**Your task:** Lines in the listing below containing the string "shares" are to be identified and copied.

**Provided data:**
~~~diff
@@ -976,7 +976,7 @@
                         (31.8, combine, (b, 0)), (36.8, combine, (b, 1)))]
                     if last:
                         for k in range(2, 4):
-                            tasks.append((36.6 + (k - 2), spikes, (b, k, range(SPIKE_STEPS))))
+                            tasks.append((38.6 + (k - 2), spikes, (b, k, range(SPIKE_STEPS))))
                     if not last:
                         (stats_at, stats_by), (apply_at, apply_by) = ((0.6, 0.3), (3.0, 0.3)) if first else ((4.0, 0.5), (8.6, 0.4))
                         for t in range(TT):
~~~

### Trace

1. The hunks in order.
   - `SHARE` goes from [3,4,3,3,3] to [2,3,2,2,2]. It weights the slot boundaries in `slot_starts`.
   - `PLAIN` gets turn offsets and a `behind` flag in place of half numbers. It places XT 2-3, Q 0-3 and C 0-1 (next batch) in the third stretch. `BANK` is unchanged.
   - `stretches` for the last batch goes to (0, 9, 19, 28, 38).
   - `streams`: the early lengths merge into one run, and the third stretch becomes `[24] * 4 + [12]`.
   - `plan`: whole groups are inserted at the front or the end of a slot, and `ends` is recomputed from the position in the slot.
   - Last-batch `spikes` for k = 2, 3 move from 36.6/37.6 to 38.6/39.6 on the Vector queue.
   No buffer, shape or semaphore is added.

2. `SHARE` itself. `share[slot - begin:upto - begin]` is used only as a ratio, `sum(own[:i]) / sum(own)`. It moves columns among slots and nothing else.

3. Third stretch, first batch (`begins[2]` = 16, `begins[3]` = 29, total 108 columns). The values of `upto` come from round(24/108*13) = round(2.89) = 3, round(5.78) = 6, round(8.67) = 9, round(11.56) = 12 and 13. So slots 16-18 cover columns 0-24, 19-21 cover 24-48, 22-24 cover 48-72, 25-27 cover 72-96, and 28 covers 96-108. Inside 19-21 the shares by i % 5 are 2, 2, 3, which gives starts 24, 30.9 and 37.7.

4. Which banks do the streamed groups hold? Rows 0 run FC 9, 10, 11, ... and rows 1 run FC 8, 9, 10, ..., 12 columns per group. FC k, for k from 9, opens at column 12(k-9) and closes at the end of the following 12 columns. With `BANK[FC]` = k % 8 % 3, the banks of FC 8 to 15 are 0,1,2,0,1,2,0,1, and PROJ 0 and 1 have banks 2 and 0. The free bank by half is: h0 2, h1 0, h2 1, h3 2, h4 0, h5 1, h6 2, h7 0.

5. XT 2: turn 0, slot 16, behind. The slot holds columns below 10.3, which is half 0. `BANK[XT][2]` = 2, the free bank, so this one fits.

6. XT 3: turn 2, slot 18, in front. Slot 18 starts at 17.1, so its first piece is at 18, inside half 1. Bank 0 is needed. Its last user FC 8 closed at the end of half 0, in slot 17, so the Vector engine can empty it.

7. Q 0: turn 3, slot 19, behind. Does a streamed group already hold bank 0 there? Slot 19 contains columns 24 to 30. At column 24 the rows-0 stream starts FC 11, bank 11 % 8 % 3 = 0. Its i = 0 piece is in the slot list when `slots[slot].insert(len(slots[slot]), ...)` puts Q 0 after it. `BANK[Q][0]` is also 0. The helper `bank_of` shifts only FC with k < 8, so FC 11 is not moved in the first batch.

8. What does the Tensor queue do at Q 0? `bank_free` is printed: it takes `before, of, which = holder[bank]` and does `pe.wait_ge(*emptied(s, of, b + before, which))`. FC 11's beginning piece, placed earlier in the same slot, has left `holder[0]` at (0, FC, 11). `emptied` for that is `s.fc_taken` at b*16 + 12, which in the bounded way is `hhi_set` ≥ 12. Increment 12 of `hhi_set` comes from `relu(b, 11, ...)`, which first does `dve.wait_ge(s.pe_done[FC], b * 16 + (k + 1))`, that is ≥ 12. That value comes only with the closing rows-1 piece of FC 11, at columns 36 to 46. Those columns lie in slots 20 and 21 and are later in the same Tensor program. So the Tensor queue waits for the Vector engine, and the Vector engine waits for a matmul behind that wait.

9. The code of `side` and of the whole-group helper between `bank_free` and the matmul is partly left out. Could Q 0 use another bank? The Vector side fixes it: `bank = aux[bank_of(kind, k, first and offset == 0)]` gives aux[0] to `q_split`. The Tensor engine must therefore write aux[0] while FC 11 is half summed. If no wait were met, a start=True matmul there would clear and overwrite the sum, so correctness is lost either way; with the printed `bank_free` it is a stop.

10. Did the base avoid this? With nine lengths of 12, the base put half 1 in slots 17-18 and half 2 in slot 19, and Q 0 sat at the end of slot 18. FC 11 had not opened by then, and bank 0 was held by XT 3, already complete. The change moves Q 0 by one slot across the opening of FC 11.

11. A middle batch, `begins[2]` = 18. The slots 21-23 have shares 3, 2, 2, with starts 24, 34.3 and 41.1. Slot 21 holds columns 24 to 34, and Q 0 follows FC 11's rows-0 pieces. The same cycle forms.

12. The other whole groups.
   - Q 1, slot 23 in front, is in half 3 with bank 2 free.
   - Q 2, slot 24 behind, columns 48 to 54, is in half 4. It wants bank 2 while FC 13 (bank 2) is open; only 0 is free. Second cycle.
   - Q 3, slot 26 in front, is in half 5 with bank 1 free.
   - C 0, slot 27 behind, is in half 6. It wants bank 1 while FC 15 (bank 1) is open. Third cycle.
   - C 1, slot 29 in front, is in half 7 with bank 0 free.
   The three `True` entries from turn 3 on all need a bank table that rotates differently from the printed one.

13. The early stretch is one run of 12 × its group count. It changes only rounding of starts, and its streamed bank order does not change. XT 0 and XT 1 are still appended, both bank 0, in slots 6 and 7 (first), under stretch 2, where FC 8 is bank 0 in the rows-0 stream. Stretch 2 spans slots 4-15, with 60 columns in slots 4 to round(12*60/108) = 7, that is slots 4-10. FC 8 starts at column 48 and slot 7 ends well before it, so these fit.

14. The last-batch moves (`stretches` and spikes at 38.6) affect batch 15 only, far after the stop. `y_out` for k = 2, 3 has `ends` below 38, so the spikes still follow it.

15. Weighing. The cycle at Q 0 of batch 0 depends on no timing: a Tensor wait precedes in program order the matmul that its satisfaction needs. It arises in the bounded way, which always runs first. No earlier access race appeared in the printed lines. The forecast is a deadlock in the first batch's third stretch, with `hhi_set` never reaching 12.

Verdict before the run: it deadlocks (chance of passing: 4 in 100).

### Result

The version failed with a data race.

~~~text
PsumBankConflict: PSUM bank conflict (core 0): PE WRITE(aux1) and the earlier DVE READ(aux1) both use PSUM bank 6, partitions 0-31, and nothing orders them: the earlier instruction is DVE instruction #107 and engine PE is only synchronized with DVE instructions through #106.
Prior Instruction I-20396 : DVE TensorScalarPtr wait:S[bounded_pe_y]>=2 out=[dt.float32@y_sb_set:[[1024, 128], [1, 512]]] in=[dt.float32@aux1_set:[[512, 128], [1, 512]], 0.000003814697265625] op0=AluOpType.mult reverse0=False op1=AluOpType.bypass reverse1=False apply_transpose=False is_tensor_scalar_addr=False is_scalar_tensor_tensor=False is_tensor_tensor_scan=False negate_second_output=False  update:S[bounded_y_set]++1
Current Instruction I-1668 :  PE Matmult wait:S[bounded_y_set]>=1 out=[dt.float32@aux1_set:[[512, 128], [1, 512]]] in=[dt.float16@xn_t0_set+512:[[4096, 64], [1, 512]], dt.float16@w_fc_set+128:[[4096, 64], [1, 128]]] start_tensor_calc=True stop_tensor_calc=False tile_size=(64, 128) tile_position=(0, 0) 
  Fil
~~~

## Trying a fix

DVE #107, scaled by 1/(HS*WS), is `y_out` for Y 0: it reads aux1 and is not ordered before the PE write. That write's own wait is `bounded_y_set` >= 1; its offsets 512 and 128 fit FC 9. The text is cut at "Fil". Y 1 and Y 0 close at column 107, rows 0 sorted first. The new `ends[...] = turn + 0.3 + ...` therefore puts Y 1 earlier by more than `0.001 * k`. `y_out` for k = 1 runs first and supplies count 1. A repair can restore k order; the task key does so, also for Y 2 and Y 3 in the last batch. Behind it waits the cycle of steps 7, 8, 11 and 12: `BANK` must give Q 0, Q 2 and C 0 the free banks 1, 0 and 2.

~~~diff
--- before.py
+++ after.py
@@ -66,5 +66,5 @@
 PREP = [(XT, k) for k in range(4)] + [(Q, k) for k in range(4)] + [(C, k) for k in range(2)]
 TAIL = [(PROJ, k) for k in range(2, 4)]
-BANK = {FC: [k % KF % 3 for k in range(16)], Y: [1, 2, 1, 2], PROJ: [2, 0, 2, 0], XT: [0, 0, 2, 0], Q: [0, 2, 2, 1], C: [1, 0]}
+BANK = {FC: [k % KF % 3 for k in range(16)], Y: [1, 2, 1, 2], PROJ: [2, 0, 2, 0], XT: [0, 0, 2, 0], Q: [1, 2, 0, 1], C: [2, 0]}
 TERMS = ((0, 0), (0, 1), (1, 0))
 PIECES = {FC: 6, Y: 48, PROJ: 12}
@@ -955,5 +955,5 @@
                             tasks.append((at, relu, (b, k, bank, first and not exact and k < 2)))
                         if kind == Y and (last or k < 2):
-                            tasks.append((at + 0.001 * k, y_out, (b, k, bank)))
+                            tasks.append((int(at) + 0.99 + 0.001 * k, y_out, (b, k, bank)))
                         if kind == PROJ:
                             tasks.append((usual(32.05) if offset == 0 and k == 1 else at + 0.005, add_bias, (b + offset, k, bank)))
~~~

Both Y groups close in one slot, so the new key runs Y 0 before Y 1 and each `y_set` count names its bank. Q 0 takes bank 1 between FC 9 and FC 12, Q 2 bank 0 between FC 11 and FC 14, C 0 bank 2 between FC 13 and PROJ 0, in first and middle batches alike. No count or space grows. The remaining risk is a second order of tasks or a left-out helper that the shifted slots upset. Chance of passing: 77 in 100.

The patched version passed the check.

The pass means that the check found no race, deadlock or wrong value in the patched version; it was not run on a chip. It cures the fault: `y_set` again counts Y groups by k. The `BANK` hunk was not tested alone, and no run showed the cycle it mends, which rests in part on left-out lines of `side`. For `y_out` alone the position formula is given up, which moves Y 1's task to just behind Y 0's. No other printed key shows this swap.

**Written reply:**
3. Third stretch, first batch (`begins[2]` = 16, `begins[3]` = 29, total 108 columns). The values of `upto` come from round(24/108*13) = round(2.89) = 3, round(5.78) = 6, round(8.67) = 9, round(11.56) = 12 and 13. So slots 16-18 cover columns 0-24, 19-21 cover 24-48, 22-24 cover 48-72, 25-27 cover 72-96, and 28 covers 96-108. Inside 19-21 the shares by i % 5 are 2, 2, 3, which gives starts 24, 30.9 and 37.7.
11. A middle batch, `begins[2]` = 18. The slots 21-23 have shares 3, 2, 2, with starts 24, 34.3 and 41.1. Slot 21 holds columns 24 to 34, and Q 0 follows FC 11's rows-0 pieces. The same cycle forms.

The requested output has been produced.